▶ _Exercise requirements_
Each line that includes "accumulation" must be copied from the records.

[Dataset entries]

+ + + + +

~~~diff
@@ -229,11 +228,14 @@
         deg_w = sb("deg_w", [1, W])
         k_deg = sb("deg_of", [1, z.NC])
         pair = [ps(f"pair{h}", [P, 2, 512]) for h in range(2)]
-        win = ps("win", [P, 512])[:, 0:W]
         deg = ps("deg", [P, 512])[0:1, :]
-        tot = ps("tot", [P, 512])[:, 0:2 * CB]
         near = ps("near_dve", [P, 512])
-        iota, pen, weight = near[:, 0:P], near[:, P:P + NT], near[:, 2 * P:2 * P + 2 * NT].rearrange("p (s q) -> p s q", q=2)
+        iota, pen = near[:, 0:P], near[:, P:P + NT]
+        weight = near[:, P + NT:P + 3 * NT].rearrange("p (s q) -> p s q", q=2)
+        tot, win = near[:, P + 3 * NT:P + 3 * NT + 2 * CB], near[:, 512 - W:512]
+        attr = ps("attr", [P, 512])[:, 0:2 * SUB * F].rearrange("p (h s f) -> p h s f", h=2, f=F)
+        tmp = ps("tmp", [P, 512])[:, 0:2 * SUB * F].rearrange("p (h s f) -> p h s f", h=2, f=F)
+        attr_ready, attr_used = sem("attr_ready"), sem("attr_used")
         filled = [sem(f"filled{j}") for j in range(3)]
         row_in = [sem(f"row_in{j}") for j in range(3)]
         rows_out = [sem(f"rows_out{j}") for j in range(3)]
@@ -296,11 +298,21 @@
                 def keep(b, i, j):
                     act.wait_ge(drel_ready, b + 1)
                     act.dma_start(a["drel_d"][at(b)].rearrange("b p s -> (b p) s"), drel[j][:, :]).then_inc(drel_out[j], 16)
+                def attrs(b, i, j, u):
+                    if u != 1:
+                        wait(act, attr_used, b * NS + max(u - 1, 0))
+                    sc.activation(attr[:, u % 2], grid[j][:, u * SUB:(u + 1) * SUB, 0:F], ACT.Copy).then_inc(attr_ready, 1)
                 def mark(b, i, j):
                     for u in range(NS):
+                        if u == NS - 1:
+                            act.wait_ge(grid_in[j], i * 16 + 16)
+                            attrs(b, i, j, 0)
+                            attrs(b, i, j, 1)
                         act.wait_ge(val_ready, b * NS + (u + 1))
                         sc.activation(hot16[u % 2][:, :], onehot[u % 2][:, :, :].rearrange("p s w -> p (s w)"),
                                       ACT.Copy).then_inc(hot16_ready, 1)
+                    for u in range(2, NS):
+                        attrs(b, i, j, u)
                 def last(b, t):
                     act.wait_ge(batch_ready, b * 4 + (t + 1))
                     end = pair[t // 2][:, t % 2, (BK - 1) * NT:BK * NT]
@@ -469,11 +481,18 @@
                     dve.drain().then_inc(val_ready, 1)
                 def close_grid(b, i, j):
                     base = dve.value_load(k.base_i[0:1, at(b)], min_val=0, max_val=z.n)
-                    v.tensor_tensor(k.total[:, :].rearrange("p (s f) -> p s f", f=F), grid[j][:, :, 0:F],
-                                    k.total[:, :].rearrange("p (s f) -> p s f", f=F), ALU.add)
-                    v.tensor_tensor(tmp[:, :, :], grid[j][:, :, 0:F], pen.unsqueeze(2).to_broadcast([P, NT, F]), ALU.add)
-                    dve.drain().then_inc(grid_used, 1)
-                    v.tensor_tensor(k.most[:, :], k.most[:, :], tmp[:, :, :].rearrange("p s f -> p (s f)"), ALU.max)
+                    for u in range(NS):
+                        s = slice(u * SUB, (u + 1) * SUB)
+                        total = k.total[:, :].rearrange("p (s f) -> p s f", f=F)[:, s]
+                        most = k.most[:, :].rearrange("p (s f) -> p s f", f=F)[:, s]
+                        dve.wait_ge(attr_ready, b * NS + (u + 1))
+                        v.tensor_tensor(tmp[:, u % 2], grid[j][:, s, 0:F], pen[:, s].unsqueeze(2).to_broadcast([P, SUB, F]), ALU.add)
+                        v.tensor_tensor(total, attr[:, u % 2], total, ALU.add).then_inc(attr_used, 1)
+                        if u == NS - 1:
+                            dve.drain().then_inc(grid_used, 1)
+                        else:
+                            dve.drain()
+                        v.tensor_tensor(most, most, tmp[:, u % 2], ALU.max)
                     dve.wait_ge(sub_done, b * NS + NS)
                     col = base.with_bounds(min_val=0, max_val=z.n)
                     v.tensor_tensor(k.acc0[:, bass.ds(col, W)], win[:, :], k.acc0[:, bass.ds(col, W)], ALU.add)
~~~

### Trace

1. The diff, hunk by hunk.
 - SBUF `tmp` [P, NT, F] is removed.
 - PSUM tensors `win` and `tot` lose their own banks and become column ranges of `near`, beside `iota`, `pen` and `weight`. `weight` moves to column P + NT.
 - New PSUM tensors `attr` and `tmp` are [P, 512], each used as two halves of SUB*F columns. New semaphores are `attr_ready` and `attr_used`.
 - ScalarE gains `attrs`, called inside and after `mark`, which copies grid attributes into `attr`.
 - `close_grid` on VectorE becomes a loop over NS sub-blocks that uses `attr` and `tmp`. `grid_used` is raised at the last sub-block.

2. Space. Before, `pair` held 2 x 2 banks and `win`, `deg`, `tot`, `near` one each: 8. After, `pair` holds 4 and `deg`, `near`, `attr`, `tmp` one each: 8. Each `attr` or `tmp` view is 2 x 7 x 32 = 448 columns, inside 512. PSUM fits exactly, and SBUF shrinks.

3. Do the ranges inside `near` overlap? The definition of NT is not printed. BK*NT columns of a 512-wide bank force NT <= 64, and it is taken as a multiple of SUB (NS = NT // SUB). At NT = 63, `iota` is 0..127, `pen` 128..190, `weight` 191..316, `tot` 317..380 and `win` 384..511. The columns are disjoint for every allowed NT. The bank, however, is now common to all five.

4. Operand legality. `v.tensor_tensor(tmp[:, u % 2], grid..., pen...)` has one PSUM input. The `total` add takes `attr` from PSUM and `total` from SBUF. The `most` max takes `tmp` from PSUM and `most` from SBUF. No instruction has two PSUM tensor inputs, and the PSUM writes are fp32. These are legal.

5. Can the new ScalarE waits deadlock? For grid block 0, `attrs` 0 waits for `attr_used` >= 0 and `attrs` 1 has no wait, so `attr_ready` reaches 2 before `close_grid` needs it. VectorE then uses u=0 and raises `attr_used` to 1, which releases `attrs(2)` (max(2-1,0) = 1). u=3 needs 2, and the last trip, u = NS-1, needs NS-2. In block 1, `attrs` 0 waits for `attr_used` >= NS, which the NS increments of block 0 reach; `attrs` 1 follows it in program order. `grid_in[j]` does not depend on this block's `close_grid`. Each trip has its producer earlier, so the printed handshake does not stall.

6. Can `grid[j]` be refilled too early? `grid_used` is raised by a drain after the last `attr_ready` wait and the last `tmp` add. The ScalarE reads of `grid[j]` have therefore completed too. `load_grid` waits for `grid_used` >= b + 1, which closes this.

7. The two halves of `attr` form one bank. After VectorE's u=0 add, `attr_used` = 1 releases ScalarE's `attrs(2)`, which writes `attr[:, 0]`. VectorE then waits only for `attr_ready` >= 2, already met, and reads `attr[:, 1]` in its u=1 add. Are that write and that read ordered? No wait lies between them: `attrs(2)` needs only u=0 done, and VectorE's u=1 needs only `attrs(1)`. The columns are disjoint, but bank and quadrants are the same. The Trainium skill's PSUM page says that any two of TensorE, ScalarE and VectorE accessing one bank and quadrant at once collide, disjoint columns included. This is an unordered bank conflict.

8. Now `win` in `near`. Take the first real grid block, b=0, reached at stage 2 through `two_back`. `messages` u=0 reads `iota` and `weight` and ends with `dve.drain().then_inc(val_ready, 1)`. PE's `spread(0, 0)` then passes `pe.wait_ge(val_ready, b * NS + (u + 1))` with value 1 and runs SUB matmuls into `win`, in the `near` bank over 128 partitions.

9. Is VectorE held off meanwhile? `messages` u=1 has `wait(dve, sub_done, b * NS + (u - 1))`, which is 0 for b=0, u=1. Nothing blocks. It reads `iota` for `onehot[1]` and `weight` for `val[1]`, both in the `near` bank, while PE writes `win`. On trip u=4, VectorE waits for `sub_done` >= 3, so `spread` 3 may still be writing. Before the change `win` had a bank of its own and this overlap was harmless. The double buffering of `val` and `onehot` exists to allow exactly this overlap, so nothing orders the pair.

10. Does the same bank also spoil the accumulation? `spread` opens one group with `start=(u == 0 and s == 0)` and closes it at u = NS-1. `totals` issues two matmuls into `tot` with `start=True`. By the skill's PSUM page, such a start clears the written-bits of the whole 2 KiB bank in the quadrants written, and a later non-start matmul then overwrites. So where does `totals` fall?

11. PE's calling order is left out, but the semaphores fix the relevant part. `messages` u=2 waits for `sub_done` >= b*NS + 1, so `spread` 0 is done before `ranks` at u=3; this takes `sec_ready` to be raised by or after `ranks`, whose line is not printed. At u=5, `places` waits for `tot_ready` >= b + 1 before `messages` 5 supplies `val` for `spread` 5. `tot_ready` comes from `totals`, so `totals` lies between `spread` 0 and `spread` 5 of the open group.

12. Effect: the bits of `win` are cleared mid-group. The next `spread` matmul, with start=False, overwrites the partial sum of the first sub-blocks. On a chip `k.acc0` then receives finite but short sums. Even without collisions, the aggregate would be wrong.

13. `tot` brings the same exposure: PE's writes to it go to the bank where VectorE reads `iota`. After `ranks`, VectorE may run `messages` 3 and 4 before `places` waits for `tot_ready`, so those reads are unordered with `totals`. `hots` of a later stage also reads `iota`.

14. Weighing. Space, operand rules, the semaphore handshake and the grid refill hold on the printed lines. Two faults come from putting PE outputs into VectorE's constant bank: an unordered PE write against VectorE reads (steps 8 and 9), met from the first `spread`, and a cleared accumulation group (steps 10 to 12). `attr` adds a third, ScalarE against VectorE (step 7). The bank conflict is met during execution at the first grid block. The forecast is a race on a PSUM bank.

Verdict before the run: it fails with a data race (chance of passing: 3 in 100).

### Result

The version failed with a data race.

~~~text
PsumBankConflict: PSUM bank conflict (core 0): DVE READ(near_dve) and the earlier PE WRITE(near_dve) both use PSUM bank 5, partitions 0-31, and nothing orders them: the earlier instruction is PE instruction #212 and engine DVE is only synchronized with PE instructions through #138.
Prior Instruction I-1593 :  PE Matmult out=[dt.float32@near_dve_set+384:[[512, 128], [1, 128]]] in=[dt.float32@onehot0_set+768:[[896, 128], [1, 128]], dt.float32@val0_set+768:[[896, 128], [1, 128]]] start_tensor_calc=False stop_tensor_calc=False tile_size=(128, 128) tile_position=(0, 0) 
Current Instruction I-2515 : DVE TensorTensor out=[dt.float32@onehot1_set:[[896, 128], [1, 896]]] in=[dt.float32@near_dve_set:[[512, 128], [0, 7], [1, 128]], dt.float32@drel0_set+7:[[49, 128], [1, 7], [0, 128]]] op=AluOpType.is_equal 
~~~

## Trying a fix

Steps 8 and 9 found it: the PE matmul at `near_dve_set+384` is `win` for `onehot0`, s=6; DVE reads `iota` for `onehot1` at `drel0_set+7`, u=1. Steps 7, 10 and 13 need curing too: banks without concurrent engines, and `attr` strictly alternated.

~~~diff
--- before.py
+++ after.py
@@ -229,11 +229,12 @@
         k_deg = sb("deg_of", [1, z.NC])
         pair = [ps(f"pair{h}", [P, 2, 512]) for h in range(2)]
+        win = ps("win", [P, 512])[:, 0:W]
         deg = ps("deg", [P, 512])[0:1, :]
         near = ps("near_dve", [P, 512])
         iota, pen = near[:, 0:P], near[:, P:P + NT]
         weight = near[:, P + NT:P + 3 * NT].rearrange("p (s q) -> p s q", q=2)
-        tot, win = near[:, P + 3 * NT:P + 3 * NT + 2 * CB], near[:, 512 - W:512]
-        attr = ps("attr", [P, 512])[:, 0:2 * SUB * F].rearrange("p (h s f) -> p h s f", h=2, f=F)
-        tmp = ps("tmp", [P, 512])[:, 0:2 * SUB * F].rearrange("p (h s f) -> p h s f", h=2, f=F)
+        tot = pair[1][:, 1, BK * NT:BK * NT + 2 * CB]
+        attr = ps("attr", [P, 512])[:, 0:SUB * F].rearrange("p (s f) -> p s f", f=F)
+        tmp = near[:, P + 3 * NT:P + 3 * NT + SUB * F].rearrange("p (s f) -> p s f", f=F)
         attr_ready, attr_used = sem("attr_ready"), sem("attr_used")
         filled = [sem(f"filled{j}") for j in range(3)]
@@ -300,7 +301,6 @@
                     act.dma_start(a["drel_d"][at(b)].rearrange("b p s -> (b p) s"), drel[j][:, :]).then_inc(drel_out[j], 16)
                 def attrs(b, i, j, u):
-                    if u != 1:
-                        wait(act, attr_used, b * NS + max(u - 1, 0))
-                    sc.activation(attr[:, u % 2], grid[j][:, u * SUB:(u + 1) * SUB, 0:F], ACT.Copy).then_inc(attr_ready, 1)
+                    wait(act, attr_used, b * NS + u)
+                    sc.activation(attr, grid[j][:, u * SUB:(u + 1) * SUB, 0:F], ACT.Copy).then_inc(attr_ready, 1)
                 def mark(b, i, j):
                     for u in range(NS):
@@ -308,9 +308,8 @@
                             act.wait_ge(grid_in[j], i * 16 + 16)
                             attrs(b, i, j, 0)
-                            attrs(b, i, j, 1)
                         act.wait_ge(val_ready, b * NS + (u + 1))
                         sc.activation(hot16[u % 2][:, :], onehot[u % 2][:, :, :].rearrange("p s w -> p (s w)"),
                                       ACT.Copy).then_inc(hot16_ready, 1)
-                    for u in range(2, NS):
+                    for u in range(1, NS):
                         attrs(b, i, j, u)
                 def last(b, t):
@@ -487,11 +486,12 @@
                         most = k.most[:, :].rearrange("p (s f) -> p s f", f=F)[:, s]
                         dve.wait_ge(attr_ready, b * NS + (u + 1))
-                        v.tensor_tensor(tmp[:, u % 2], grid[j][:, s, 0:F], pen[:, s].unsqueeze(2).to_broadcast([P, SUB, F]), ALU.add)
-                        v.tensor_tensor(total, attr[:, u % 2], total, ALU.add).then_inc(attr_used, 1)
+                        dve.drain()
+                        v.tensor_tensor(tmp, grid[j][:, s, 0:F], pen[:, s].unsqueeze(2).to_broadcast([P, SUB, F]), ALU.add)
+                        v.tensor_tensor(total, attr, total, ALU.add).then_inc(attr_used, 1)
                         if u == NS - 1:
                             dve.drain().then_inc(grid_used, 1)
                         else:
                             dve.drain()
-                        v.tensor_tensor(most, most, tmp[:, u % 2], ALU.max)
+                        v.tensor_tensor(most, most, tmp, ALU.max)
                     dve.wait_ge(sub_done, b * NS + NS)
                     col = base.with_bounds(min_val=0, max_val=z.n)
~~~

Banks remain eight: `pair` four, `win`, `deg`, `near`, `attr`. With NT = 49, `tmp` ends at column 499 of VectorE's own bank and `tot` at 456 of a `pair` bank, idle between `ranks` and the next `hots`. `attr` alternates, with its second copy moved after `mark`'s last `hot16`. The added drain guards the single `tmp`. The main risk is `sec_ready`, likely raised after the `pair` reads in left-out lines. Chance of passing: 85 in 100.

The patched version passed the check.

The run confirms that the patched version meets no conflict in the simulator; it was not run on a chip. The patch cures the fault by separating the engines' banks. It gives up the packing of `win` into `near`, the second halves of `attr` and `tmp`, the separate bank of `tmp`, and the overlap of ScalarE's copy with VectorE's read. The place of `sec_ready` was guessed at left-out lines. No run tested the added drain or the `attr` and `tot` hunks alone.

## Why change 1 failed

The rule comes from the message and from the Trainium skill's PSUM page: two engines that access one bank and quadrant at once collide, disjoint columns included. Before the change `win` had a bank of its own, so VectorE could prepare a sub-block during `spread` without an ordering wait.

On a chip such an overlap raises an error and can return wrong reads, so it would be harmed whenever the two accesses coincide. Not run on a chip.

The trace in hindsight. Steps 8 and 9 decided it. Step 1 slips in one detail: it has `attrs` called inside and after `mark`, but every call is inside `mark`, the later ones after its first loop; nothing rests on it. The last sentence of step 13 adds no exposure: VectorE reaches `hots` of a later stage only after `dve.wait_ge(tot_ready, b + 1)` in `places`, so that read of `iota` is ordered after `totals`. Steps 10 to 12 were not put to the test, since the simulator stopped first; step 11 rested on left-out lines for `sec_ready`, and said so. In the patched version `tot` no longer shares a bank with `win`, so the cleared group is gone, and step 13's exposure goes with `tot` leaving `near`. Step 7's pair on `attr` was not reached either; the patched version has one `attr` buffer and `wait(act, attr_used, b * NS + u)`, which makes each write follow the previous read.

+ + + + +

▶ _Exercise output_
10. Does the same bank also spoil the accumulation? `spread` opens one group with `start=(u == 0 and s == 0)` and closes it at u = NS-1. `totals` issues two matmuls into `tot` with `start=True`. By the skill's PSUM page, such a start clears the written-bits of the whole 2 KiB bank in the quadrants written, and a later non-start matmul then overwrites. So where does `totals` fall?
14. Weighing. Space, operand rules, the semaphore handshake and the grid refill hold on the printed lines. Two faults come from putting PE outputs into VectorE's constant bank: an unordered PE write against VectorE reads (steps 8 and 9), met from the first `spread`, and a cleared accumulation group (steps 10 to 12). `attr` adds a third, ScalarE against VectorE (step 7). The bank conflict is met during execution at the first grid block. The forecast is a race on a PSUM bank.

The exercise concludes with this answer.